Remember a few entries ago I told you about a cool crowd-sourcing project called Uwingu? It’s made up of a group of people who wanted to see good research being funded that hasn’t been getting funded in the current political climate.  Well, the appeal is going well and they have enough money to fund their first research project: Project SETI.  Here’s the announcement straight from Uwingu:

“UwinguTM, LLC and the SETI Institute’s Allen Telescope Array (ATA) (which is designed to search out extraterrestrial life), announced that the SETI Institute’s Allen Telescope Array’s science team will be the first project funded by Uwingu, via its IndieGoGo campaign. Uwingu will donate half of all “bonus” funds above its $75K business launch target to the ATA. 

“We don’t have to wait to begin helping space research until we launch our first product, we’re starting now!” said Uwingu CEO, Dr. Alan Stern. “And I can’t overstate how proud Uwingu is to have the SETI Institute’s ATA as a beneficiary of our IndieGoGo crowd-funding campaign. SETI is one of the noblest and most important space research enterprises. We hope this will be a double-win—generating more funds available to launch our own commercial products, and more funds available to the ATA’s research teams.”

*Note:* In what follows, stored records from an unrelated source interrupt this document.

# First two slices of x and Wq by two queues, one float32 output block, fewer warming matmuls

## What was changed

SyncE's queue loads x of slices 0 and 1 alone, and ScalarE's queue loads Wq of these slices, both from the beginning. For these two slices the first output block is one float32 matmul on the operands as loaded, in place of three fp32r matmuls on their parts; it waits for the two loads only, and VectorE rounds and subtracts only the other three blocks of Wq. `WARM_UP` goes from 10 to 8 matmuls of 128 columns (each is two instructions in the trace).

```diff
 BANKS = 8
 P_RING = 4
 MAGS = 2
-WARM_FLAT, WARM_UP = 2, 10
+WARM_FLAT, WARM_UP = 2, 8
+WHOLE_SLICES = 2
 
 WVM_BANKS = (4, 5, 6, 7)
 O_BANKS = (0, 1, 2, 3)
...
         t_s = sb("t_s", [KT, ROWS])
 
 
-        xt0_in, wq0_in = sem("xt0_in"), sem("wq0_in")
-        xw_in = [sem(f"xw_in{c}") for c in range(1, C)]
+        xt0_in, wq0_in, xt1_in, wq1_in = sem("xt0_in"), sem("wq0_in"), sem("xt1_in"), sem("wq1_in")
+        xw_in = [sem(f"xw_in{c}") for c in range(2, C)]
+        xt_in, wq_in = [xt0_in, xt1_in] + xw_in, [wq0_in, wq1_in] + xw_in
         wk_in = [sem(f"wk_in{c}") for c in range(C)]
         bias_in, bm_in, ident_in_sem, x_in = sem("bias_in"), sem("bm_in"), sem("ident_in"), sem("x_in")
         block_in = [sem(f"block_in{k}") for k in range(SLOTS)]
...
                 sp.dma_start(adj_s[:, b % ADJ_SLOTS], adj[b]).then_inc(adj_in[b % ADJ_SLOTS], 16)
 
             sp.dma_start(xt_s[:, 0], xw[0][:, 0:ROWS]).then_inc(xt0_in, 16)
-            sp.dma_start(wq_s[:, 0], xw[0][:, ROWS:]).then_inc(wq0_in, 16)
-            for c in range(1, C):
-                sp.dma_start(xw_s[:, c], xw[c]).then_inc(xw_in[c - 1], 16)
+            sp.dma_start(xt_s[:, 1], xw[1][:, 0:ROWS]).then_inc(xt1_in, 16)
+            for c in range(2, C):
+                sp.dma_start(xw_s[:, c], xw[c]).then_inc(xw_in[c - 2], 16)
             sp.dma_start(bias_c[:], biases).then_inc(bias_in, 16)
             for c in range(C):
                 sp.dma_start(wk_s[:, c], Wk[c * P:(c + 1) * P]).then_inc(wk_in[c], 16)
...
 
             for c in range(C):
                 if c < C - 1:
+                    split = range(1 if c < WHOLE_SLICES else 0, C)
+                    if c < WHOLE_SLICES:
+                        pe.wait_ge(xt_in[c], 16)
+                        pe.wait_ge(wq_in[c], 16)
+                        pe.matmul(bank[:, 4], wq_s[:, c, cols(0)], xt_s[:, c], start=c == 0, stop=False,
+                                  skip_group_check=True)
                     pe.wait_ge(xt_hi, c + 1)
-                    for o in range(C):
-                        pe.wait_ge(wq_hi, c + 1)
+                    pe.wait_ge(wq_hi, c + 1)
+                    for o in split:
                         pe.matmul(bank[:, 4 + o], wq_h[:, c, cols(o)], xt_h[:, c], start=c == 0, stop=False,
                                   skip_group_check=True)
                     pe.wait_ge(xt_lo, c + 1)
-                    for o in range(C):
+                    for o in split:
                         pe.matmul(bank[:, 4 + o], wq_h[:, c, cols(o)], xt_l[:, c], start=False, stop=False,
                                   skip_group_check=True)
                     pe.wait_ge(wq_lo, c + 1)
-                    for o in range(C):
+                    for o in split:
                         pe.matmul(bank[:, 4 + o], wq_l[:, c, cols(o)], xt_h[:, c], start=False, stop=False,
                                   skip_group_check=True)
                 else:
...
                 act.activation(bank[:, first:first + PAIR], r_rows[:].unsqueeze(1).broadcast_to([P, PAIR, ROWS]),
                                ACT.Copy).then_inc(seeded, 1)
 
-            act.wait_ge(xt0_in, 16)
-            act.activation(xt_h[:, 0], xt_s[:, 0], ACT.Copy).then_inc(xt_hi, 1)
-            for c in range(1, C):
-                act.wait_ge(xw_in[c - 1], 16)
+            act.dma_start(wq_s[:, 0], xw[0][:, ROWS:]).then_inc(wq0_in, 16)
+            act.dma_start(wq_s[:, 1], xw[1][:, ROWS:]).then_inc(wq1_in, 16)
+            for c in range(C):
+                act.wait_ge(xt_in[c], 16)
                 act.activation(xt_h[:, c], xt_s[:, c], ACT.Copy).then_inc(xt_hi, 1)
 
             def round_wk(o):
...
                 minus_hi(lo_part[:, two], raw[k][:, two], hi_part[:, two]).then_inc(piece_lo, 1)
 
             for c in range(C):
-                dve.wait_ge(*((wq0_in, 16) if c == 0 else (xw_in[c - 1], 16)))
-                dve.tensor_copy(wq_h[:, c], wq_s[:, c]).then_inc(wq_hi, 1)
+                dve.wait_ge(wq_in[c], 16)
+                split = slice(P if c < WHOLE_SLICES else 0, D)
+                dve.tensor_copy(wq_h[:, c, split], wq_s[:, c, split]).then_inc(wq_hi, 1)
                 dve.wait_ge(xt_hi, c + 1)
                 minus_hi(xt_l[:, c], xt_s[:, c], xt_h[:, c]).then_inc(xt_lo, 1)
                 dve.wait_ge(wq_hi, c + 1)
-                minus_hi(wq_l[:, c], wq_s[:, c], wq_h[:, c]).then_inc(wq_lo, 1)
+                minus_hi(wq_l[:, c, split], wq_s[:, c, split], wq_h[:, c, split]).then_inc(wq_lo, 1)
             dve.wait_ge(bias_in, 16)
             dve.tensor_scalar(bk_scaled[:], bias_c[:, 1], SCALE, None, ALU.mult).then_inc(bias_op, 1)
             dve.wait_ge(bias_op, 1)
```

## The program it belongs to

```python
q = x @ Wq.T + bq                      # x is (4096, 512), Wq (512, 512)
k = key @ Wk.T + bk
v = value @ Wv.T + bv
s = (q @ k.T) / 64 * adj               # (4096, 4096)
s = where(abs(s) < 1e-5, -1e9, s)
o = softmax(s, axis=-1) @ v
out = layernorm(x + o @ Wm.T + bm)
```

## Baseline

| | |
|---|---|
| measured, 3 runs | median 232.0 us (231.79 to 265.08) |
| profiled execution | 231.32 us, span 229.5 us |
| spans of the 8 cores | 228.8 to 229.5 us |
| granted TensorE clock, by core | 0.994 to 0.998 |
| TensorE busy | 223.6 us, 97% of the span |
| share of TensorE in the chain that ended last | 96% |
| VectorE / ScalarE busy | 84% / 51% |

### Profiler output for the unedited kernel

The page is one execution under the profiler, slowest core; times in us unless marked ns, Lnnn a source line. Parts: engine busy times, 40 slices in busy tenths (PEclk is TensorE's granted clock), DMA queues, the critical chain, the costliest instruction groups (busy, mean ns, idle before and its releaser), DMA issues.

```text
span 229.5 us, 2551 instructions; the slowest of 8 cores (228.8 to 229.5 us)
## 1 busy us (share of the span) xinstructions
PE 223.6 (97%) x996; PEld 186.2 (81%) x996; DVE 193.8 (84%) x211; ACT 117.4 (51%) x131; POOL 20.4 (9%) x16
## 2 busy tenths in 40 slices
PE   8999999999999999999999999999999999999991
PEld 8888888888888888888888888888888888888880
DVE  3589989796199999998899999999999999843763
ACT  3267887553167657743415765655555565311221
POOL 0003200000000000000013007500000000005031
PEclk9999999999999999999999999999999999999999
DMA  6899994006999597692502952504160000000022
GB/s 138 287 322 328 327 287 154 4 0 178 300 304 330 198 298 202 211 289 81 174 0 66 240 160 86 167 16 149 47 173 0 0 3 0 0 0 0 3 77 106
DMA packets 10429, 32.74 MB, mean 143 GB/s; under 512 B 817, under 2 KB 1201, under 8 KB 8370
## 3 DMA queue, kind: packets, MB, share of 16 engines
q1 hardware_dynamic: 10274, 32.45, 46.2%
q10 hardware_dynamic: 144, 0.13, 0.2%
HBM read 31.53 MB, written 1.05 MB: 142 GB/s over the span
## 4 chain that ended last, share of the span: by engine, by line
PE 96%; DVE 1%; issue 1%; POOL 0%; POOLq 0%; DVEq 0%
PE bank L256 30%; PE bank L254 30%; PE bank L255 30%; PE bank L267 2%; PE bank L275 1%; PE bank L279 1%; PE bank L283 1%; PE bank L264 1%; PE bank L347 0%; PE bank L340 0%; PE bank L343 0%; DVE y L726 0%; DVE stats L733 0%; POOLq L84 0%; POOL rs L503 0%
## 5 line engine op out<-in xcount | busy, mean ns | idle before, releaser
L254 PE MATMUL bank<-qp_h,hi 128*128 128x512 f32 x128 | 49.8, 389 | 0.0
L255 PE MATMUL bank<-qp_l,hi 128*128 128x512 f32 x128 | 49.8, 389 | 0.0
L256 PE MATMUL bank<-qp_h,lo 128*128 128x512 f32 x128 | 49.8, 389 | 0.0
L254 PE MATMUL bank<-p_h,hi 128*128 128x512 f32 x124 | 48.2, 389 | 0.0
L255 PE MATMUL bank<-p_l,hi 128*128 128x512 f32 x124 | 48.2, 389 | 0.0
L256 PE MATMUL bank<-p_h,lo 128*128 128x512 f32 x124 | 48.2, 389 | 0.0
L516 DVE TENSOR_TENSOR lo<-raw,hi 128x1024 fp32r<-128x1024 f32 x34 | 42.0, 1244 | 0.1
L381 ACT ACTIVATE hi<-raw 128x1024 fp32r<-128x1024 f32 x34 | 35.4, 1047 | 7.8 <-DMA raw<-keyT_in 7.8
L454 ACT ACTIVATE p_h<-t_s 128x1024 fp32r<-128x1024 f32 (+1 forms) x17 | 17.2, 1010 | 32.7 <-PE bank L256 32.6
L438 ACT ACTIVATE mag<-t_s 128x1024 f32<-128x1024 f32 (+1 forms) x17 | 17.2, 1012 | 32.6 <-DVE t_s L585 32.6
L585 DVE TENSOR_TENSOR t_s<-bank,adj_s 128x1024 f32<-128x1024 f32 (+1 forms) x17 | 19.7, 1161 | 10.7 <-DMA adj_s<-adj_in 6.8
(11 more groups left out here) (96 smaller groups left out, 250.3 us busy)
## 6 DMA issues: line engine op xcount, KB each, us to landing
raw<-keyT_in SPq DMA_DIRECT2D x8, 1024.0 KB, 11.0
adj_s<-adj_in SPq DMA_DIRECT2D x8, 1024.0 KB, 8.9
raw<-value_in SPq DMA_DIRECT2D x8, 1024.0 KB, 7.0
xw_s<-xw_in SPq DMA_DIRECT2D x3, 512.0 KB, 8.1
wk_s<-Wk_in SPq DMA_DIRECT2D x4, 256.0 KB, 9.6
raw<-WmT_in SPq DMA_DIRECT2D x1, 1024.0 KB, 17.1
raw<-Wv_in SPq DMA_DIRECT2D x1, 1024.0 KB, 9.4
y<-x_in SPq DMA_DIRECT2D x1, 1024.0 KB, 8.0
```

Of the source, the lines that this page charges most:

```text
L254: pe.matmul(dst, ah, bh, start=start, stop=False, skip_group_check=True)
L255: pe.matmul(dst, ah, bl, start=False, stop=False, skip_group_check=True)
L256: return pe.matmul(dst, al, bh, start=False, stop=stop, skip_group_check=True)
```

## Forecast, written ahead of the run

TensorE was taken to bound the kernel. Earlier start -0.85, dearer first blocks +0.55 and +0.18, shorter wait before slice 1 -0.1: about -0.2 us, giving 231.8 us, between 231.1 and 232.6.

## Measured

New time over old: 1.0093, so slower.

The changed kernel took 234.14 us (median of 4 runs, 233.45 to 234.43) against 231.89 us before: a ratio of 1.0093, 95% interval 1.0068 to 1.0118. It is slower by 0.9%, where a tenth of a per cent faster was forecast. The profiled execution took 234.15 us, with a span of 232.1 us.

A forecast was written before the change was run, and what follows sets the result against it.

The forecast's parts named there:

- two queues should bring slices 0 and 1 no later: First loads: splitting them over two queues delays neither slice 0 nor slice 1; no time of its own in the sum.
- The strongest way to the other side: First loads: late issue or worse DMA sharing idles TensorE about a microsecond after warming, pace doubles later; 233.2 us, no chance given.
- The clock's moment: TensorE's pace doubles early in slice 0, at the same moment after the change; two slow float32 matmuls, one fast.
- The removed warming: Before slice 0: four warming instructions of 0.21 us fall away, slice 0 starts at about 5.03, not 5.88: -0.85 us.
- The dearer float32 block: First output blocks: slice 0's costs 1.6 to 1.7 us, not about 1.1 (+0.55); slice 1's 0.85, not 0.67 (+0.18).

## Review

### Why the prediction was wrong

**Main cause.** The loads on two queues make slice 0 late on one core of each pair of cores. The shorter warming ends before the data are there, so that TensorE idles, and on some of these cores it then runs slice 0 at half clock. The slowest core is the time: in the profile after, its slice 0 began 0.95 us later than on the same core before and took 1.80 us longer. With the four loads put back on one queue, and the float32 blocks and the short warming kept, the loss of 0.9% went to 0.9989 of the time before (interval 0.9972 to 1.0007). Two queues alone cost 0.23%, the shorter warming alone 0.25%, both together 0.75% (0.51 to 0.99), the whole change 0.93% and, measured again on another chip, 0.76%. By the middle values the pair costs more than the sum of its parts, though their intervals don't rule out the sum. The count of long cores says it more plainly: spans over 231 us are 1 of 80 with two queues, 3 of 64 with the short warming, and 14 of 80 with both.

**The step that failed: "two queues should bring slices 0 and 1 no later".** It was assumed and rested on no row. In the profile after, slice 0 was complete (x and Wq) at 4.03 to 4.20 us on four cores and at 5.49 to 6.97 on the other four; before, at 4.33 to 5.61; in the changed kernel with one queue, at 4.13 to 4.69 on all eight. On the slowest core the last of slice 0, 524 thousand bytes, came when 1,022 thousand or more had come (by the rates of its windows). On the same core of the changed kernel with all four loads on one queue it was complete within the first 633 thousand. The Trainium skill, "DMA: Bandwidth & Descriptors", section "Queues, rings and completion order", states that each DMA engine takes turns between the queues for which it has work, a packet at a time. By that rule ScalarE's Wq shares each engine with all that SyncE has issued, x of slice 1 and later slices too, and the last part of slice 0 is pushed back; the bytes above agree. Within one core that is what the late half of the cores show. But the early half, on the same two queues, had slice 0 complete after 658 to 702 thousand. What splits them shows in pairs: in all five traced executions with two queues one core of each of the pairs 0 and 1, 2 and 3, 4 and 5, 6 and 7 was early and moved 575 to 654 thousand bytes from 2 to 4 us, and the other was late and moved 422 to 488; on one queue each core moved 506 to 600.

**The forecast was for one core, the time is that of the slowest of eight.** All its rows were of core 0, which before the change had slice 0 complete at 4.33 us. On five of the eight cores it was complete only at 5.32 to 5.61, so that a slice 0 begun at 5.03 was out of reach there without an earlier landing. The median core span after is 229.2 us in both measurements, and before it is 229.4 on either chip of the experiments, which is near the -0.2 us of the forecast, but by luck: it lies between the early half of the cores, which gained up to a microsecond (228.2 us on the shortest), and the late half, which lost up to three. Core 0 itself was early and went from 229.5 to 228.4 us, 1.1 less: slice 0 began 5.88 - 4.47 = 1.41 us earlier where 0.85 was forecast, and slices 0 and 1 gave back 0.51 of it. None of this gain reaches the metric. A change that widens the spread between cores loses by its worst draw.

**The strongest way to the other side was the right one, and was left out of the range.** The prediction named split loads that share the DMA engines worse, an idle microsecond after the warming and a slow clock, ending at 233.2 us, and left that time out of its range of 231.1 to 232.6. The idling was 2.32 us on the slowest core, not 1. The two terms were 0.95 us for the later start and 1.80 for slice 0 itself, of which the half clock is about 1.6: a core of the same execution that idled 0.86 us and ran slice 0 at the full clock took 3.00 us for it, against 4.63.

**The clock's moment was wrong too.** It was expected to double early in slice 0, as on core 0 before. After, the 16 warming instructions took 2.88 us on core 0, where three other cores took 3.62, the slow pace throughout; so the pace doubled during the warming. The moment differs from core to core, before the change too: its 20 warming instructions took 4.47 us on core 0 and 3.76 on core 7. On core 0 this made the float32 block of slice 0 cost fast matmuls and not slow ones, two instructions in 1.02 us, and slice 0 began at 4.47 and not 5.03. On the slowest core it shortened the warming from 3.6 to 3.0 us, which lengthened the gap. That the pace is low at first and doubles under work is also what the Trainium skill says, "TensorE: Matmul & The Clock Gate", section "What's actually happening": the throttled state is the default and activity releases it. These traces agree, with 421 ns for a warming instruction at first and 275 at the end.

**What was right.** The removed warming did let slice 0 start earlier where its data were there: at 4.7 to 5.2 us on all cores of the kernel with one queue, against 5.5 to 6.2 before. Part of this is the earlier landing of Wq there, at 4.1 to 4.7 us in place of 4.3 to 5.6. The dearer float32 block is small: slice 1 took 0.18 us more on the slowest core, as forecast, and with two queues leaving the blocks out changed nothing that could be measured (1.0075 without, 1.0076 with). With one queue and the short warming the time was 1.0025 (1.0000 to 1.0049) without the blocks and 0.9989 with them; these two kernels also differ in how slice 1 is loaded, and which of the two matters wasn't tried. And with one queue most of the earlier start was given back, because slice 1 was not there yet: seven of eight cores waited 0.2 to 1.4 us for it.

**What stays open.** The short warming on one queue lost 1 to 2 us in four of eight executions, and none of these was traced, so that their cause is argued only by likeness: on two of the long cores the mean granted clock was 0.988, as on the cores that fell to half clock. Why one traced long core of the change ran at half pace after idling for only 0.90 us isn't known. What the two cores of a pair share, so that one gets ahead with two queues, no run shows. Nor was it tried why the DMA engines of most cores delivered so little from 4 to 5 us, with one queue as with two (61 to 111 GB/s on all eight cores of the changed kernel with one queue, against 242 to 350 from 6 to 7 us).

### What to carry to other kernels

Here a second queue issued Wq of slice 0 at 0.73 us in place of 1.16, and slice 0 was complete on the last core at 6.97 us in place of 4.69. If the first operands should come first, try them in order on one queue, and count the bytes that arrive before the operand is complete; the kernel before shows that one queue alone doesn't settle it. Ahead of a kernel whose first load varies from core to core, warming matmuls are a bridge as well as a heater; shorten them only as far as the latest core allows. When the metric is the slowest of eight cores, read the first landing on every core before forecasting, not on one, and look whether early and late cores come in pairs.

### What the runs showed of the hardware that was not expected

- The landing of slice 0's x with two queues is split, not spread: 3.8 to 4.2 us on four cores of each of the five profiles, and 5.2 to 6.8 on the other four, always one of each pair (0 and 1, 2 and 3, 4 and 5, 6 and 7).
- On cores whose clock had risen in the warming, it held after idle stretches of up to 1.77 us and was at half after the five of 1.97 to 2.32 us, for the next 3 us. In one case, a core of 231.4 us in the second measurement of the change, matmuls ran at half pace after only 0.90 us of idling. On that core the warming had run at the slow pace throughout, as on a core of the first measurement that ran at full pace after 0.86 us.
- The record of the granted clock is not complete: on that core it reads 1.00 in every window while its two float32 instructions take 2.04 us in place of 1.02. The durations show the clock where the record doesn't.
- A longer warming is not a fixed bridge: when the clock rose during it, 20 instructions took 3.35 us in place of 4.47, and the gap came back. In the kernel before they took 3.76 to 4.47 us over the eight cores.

Added the ATA’s Dr. Jill Tarter, “Even without the looming specter of federal budget ‘sequestration’, available governmental budgets for space science, space research, and programs encouraging STEM education are shrinking fast. Our ideas and opportunities are bigger and better than ever, but they are all competing for a smaller resource pool.  Alternative funding in the form of entrepreneurship is an absolute necessity if we are to continue exploring and solving grand challenges.  All of us can participate in the IndieGoGo campaign and the launch of Uwingu, and purchase its products to generate revenues to fund the best ideas from scientists today and into tomorrow. Make it so!””

 If you’re at all interested in furthering science research, and you have a few extra dollars to spend, please consider supporting Uwingu.  They’re good people!  I’ve known Alan Stern for a long time and just met Jill Tarter at the SETIcon II meeting in June. It’s really nice to see some support flowing SETI’s way.  And, it’s not just about little green men at SETI.  If you check out their Web pages, you’ll find that SETI Institute scientists are involved in a huge number of research topics spread from astrobiology to planetary sciences.